As To Pistol Toting.

There Are Times when It Is Justifiable And Even Commendable

   A reader takes exception to a recent article in which "packing a gun"--or "toting a pistol," if you please--is considered as a habit that fosters suicides.

   "In many parts of the South," writes our correspondent, "our women are not safe from attack on the part of criminal negroes unless there are firearms about the house. There have been numerous cases where the possession of a pistol, and a knowledge of how to use it, has saved a woman from a fate worse than death."

   The point is well taken, and gets at the crux of a situation which might have been more thoroughly discussed in the article mentioned. The practice condemned is not that of possessing a pistol in the home, or of carrying one abroad when there is likely to be real necessity for its use, as sometimes happens; but the very prevalent habit of carrying revolvers at such times and under such circumstances that they are not at all necessary.

   In the majority of such cases they are carried rather in the foolish hope that there will be some occasion or excuse for their display or use than because of any real danger which exists--in a spirit of silly vanity, which is none the less dangerous because of its silliness. When a couple of deluded creatures who share this sensationalism have a falling out, over some very trivial--as frequently happens--their first thought is not to fight it out with their fists; but to pull a gun and kill. Every village and town in the south has its quota of youths of this description; not as a rule "bad" boys in any general sense, but lacking in a sense of values. The village quarrel--which started over nothing important, and would naturally end in a rough and tumble fight, if the brawlers were not armed--frequently winds up with a fatal shooting simply because the brawlers happen to have pistols with them.
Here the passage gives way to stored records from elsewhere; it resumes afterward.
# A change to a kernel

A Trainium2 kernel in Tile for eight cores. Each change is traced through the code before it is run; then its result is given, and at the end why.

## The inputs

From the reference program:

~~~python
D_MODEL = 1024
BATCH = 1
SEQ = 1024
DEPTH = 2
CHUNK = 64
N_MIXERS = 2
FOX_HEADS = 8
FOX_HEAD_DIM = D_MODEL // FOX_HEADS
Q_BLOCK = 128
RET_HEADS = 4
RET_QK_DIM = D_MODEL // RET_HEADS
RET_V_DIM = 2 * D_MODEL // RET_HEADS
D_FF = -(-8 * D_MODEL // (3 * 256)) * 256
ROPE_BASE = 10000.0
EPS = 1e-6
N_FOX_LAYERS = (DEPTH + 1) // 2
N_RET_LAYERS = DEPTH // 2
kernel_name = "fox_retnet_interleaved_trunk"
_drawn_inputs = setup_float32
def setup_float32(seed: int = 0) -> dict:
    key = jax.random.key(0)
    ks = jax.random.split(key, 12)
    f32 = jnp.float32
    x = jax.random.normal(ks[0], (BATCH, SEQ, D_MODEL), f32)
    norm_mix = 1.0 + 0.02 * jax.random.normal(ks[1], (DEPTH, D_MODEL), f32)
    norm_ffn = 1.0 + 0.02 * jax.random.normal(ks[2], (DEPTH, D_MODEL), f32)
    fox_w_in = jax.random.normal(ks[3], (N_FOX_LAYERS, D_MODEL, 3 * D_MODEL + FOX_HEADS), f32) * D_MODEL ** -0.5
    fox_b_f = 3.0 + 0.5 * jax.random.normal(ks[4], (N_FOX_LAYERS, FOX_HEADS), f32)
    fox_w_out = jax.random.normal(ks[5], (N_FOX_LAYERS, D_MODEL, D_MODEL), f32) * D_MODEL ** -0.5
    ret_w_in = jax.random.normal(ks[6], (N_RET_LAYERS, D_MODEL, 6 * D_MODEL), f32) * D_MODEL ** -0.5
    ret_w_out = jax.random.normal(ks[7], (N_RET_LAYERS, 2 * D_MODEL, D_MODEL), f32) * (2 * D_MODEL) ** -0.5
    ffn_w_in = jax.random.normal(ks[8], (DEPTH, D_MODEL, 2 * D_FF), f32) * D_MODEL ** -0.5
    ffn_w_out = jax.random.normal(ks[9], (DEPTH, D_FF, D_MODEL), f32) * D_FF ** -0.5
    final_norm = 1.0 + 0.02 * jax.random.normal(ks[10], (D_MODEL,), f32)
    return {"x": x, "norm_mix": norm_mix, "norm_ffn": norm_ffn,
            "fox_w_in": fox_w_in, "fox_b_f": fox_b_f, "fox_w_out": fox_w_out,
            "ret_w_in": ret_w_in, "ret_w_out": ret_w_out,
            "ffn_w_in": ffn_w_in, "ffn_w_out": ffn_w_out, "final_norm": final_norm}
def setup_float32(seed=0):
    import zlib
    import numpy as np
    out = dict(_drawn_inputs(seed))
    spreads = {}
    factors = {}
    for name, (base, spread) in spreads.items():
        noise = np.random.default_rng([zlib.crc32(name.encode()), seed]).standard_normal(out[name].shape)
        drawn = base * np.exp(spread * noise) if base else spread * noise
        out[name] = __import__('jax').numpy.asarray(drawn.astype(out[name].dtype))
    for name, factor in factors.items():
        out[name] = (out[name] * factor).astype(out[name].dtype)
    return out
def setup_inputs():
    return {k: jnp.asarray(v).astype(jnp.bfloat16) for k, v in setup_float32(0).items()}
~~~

   The matter mentioned by our correspondent is in a different category altogether. Not only is the proper place of the pistol in the home--since its presence there implies that it is to be used for purposes of legitimate defense--but the acquisition of pistols for such purposes is to be advised, instead of merely excused. Every man should see that there is one in his home, and that his wife and daughters know how to use it quickly and effectively. What our correspondent says about the necessity for their use in this way is, unfortunately, only too true in many parts of the South; and an effective firearm, simple in mechanism, should be in every home.--Don Marquis in Uncle Remus's Magazine.

[The Suwannee Democrat, Live Oak, Florida, Friday, April 02, 1909. Part Two, Vol. XII No. 41 Pg. 14]
    Apparently the author of the above is operating under the mistaken impression that evil just visits one in the home. In addition to thinking that one can magically have a general idea as to when one will need to bear arms away from home. As well as forgetting that the right secured is in order to not just keep, but BEAR arms. And this, in order that We The People are "at all times armed" in order to be able to resist enemies; both foreign and domestic.

   Punishment for private affrays are what is the real cure. As well as education on how, and when the use of firearms is justified. Punishment for abuse or misuse of firearms is the Constitutional remedy. Not deprivation of a Constitutionally secured right.